» **Exercise details**: Find and copy each line of the records where the string "packets" shows up.

» **Materials provided**:
--- START ---
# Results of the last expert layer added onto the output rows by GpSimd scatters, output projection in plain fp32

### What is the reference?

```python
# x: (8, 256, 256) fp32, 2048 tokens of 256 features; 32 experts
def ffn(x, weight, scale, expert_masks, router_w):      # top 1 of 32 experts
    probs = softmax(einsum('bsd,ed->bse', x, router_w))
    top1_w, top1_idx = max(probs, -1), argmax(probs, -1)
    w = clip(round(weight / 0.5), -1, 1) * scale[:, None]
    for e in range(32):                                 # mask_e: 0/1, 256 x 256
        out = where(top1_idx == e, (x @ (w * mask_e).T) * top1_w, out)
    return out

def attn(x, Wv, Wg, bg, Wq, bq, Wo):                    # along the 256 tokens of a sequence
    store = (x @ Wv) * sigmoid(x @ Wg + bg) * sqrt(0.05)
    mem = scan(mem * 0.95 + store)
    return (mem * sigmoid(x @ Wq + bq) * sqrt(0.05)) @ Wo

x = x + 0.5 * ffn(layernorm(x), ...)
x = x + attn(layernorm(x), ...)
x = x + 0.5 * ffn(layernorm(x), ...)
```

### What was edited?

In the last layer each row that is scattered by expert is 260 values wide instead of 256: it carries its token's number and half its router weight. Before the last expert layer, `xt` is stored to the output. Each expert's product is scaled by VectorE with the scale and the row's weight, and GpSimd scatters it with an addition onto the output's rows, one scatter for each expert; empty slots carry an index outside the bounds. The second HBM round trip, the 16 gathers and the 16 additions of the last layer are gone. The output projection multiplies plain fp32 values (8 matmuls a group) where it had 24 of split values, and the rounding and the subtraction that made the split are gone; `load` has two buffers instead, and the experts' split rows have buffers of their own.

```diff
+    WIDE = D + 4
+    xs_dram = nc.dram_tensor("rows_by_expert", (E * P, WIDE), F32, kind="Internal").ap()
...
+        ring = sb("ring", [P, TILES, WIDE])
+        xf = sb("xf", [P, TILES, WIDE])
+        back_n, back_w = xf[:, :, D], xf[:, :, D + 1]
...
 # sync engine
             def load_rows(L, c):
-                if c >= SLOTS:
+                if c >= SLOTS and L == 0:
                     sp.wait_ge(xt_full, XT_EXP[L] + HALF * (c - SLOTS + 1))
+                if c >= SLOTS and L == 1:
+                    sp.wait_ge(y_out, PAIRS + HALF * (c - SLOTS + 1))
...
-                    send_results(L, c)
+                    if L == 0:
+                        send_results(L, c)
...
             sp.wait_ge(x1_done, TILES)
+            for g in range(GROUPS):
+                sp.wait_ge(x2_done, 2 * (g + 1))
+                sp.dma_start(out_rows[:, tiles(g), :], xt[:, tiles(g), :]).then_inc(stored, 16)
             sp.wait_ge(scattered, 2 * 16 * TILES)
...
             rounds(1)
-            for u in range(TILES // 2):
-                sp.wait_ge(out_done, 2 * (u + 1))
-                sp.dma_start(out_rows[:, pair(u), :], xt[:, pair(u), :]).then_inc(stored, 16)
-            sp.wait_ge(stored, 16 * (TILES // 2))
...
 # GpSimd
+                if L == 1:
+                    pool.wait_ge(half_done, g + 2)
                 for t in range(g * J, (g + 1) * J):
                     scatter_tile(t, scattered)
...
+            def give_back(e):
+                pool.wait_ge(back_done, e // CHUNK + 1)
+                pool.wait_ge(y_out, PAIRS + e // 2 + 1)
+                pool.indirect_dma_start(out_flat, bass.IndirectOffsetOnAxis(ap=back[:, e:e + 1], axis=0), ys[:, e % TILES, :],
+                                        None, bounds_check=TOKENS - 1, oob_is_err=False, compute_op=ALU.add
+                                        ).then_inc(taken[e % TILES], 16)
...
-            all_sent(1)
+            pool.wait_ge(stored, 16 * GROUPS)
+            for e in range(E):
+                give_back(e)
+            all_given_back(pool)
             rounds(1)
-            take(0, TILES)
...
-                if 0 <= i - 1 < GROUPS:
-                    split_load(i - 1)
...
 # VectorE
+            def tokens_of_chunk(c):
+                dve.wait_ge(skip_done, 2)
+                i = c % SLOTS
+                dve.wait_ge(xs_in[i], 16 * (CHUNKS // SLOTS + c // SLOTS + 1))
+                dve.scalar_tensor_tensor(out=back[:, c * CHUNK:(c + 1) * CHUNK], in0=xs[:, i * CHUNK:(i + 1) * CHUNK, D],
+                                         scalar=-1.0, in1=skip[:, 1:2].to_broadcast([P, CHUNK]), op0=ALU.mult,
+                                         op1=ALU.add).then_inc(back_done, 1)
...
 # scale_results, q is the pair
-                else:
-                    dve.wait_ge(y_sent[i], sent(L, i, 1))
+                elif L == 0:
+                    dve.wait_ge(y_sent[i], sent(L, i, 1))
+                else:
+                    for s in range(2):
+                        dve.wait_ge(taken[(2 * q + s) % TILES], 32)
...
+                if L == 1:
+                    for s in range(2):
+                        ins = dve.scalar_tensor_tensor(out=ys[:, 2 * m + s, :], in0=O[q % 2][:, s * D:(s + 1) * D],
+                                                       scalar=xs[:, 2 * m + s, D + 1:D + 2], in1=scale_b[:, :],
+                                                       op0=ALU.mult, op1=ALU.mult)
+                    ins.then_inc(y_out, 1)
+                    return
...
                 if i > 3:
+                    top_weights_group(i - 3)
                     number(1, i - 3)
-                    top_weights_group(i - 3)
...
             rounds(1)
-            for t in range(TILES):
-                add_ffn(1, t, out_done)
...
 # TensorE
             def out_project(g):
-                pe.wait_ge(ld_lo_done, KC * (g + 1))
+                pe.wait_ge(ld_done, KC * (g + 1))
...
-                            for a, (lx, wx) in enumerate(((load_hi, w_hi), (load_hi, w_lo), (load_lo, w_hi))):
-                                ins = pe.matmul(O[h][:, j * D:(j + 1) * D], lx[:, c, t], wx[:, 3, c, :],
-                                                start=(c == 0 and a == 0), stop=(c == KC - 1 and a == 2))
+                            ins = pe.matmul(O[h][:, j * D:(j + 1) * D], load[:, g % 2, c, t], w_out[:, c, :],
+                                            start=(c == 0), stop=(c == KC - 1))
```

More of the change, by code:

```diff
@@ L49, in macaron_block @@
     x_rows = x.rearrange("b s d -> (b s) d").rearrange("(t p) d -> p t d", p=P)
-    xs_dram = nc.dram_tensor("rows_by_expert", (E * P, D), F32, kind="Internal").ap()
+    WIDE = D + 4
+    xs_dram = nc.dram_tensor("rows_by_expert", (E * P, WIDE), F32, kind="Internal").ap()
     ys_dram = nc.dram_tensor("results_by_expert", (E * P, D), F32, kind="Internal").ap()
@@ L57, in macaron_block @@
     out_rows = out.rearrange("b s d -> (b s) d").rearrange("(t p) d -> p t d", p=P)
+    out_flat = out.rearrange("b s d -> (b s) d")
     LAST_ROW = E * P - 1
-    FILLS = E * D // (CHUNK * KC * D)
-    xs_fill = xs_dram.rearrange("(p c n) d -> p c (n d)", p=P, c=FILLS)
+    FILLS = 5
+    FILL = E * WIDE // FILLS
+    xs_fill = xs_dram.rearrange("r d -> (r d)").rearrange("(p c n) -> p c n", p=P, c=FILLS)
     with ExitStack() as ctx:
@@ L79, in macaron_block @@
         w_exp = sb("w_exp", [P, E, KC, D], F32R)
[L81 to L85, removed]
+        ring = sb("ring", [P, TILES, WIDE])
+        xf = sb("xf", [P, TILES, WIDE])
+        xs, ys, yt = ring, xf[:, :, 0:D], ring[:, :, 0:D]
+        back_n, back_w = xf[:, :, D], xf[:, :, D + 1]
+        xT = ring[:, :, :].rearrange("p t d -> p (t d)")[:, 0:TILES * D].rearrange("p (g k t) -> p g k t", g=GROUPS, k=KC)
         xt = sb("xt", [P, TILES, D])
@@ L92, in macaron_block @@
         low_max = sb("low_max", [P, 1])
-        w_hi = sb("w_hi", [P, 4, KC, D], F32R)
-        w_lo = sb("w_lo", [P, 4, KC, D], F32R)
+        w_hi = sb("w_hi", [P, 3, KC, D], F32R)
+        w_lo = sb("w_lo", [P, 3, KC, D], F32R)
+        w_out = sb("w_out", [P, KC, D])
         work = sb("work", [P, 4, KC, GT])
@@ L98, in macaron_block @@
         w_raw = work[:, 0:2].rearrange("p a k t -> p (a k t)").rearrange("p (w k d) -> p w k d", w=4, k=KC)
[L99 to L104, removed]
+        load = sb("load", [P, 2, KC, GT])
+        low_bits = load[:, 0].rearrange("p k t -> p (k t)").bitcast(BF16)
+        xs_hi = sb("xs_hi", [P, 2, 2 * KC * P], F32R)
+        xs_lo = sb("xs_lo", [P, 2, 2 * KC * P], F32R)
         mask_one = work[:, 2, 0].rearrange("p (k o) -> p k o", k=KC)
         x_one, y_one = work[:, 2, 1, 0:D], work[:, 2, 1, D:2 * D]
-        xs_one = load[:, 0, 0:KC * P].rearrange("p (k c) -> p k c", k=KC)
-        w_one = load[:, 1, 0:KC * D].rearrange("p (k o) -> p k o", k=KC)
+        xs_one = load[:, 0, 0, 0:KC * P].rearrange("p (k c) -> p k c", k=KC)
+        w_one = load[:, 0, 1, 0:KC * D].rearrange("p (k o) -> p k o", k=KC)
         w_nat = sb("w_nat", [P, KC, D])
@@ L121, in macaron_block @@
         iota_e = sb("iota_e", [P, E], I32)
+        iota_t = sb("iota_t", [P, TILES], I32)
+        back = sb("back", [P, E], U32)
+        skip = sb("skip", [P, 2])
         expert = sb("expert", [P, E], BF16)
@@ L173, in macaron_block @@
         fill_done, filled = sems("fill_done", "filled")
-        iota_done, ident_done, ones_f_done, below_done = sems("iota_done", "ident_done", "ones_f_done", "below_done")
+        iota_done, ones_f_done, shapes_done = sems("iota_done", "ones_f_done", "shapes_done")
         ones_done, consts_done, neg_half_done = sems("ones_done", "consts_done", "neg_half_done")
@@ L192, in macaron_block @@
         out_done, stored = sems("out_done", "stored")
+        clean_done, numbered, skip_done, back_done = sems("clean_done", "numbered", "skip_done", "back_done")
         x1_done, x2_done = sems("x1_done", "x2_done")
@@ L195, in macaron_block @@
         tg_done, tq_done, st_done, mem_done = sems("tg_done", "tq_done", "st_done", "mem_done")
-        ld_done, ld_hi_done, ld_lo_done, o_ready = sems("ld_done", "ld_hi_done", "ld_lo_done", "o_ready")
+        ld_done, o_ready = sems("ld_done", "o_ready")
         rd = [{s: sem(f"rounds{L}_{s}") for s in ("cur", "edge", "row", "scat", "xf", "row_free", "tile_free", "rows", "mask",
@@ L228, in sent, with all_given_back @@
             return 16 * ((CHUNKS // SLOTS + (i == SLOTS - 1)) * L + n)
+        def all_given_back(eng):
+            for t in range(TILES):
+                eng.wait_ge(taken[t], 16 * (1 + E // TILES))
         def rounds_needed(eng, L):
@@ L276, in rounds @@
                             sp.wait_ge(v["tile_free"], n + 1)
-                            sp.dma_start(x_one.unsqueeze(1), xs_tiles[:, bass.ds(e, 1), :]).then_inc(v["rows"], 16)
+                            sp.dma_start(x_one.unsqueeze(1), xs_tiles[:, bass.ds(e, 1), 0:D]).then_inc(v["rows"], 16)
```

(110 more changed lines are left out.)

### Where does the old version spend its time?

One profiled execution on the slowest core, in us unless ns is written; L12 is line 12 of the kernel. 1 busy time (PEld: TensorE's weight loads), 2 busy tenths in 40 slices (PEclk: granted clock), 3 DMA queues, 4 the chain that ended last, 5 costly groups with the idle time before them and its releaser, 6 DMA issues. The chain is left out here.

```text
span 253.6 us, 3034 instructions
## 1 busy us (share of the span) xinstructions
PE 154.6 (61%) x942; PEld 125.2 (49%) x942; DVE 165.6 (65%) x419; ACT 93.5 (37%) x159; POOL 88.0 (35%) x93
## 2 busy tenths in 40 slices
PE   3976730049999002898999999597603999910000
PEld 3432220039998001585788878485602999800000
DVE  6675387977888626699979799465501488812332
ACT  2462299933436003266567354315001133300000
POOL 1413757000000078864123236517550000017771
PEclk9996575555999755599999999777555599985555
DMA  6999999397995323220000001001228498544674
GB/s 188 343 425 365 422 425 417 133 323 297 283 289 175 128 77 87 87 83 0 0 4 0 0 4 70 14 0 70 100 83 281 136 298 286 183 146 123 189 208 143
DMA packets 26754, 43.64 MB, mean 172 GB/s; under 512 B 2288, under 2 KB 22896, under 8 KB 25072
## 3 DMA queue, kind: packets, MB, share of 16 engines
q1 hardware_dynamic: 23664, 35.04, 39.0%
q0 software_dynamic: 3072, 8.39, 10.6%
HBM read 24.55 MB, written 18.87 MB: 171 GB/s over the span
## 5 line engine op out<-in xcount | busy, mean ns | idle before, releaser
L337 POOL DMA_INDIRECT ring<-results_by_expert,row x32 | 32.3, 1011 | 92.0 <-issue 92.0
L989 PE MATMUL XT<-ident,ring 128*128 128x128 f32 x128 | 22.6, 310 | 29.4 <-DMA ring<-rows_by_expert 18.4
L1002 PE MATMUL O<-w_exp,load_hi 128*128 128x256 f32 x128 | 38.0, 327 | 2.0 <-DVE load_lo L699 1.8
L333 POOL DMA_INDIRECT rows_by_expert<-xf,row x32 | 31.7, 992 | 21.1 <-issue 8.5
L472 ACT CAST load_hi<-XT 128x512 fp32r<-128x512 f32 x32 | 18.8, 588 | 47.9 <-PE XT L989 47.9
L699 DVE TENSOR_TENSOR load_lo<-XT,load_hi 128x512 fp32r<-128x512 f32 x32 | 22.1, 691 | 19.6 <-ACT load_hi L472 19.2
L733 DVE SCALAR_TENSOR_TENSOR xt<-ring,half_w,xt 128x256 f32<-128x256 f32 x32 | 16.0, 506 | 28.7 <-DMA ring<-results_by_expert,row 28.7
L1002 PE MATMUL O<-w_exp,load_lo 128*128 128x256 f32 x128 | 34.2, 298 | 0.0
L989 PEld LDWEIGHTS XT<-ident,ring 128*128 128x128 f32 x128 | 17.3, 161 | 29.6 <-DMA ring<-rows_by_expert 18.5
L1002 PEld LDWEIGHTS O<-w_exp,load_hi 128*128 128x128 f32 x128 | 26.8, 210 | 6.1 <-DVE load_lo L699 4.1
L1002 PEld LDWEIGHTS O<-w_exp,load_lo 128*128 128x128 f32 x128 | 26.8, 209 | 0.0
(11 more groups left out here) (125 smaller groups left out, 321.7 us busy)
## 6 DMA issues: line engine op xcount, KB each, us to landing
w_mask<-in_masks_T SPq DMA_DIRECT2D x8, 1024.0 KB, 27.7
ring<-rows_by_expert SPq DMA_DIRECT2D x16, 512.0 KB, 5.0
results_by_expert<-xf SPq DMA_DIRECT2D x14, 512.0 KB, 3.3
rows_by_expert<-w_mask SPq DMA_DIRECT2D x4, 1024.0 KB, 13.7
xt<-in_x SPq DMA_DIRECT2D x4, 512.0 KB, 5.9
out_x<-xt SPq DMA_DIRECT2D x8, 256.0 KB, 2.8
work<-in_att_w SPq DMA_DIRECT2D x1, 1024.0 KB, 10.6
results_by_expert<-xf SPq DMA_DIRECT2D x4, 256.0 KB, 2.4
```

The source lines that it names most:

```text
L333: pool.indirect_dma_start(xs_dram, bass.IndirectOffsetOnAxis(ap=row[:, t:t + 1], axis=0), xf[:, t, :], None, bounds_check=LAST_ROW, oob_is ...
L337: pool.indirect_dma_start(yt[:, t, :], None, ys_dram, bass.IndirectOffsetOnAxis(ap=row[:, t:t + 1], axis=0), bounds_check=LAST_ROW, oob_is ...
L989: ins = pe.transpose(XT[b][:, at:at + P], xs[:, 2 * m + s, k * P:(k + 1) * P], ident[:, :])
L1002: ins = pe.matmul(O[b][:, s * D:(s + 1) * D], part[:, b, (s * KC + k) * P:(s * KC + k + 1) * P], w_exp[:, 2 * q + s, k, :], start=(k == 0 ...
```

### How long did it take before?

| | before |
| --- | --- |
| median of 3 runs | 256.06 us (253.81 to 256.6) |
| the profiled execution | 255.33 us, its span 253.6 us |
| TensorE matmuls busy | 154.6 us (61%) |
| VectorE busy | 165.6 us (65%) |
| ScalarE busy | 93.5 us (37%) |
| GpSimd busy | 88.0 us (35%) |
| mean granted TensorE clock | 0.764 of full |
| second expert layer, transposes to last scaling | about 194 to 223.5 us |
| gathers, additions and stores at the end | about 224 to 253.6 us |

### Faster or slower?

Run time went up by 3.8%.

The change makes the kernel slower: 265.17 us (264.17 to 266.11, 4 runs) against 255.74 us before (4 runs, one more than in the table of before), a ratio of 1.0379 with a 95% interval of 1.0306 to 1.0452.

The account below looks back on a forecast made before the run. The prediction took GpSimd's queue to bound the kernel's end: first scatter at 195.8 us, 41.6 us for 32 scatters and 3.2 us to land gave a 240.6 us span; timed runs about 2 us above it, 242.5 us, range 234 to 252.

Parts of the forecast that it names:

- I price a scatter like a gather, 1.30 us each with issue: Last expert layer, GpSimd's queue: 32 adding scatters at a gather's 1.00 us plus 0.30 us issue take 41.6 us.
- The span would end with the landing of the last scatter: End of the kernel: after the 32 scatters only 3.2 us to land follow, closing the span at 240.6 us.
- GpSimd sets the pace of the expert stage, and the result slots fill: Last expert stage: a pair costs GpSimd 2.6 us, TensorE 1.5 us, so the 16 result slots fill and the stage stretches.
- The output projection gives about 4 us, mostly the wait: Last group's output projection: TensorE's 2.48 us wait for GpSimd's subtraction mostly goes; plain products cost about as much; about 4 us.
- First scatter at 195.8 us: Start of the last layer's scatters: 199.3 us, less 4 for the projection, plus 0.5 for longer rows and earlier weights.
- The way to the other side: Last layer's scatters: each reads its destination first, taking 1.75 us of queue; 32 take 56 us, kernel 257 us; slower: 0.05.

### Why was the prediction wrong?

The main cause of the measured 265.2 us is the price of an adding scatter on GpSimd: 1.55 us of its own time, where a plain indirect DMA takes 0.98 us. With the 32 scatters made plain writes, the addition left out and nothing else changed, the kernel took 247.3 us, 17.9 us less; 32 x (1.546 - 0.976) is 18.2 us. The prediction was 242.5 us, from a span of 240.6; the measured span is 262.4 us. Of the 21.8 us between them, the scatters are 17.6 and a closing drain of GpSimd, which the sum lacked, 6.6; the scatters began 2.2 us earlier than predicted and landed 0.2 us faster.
--- END ---
» **Solution for this task**:
DMA packets 26754, 43.64 MB, mean 172 GB/s; under 512 B 2288, under 2 KB 22896, under 8 KB 25072
## 3 DMA queue, kind: packets, MB, share of 16 engines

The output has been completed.